The remedy, devised in the innovation hot spring of Stanford's d.school, is a plastic brace that's dramatically more affordable and child-friendly than the standard metal version. Its ultimate impact portends more than a medical solution: Fixing clubfoot may avert a life shaped by social rejection and long-term poverty.

There's quite a feeling that comes from making such a difference. Jeff Yang, MS '11, was one of a four-member team of graduate students who designed the brace, and he says the process upended all his career thinking. What he now wants most, after finishing his Stanford PhD in materials science and engineering, are more opportunities as personal and motivational as the clubfoot project.

The breakthrough was in some ways remarkably straightforward. The development of the brace probably didn't have an "aha!" moment as singular as its prelude—Colloredo-Mansfeld's idea to ask the d.school for help.

Clubfoot is a congenital birth defect that results in one or both feet turning inward. If it's untreated, the ability to walk is severely impaired. Worldwide, there are an estimated 200,000 new cases each year. As executive director for miraclefeet, a nonprofit based in North Carolina, Colloredo-Mansfeld has focused on the potential of a relatively simple treatment (the Ponseti Method) that includes only minor surgery. There's an easily implemented procedure for correcting the position and flexibility of the feet, followed by a three- to five-year period of wearing a brace at night and during naps, almost always ensuring a permanent cure.

But it's an imperfect fix because the braces are less than ideal—expensive, or crudely fashioned as handiwork, or too physically restrictive, or awkward to put on, or all that and worse as children pitch fits. And that means many children either don't get braces or don't wear them faithfully enough. Enter the d.school students, after Colloredo-Mansfeld hit a wall trying to prototype something better.

Yang, Ian Connolly, '11, MS '13, Michael Ahdoot, MD '12, and Katie Jaxheimer, MA '12, MBA '12, represented the kind of interdisciplinary group that's emblematic of the Design for Extreme Affordability class. Always guiding their effort to create a superior brace, says Connolly, was the d.school's mantra of human-centered design: thorough analysis of the social realities that affect how a solution is deployed, plus close interaction and prototyping with prospective users.

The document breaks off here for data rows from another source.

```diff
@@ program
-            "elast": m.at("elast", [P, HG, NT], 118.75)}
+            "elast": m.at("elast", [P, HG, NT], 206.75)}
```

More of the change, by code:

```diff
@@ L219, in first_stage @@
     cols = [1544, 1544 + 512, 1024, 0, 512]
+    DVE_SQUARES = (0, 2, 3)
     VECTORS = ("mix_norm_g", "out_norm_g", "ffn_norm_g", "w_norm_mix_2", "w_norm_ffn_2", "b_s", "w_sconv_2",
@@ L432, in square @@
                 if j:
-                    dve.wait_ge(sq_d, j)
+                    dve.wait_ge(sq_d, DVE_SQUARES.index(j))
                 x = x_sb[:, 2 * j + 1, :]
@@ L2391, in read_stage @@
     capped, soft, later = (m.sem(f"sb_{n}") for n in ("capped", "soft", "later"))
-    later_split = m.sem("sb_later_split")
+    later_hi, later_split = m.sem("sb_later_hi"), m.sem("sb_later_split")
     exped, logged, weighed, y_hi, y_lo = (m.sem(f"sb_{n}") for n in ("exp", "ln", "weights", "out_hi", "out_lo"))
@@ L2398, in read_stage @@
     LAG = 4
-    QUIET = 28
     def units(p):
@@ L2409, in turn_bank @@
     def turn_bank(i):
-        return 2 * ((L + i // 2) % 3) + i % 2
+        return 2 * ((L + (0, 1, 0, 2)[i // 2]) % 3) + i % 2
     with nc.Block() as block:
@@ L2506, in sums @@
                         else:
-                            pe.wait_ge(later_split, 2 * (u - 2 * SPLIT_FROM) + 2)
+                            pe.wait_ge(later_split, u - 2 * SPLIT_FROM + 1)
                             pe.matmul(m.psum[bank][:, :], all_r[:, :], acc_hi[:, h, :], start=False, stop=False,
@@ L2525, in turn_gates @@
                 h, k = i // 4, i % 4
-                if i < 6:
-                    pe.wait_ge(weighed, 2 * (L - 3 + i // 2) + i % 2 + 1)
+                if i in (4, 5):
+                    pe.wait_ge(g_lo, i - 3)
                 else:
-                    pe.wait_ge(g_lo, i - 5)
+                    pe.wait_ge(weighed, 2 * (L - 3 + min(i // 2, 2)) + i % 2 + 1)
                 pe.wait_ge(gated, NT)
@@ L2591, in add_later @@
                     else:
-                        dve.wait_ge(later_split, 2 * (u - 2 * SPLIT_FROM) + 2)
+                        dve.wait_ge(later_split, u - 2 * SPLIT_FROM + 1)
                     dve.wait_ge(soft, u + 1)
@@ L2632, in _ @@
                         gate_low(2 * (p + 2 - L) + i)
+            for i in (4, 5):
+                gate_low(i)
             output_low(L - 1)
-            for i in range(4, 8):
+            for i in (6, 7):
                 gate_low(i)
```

A young boy wearing the miraclefeet device. The device is an arching piece of plastic with inserts on both ends for the child's feet. He stands with his legs apart, and his mother holds his arm.PUT TO THE TEST: Demos took place recently in Nicaragua (Photo: Lauren Wall).

The upshot, after extensive consultations and field testing, is a quality-consistent, mass-production brace priced at $20 instead of hundreds. Shoes attach and detach for ease of use, and when the brace is worn during waking hours, its nonslip construction and comfort allow a child considerable mobility. (See the video at miraclefeet.org.)

Yang and Connolly are continuing to help with the production plans, and miraclefeet has plenty of fundraising to do: The cost per child of its international distribution programs, which supply the braces free of charge, is $250. The hope is to reach 11 countries with 15,000 braces by the end of the year.

Ahdoot, now a urology resident at the University of Miami, took a year off med school for the clubfoot project when he realized the scope of the lasting contribution he could help make. It continues to evoke emotion. "Wow," he says, "think of the number of people that could be impacted."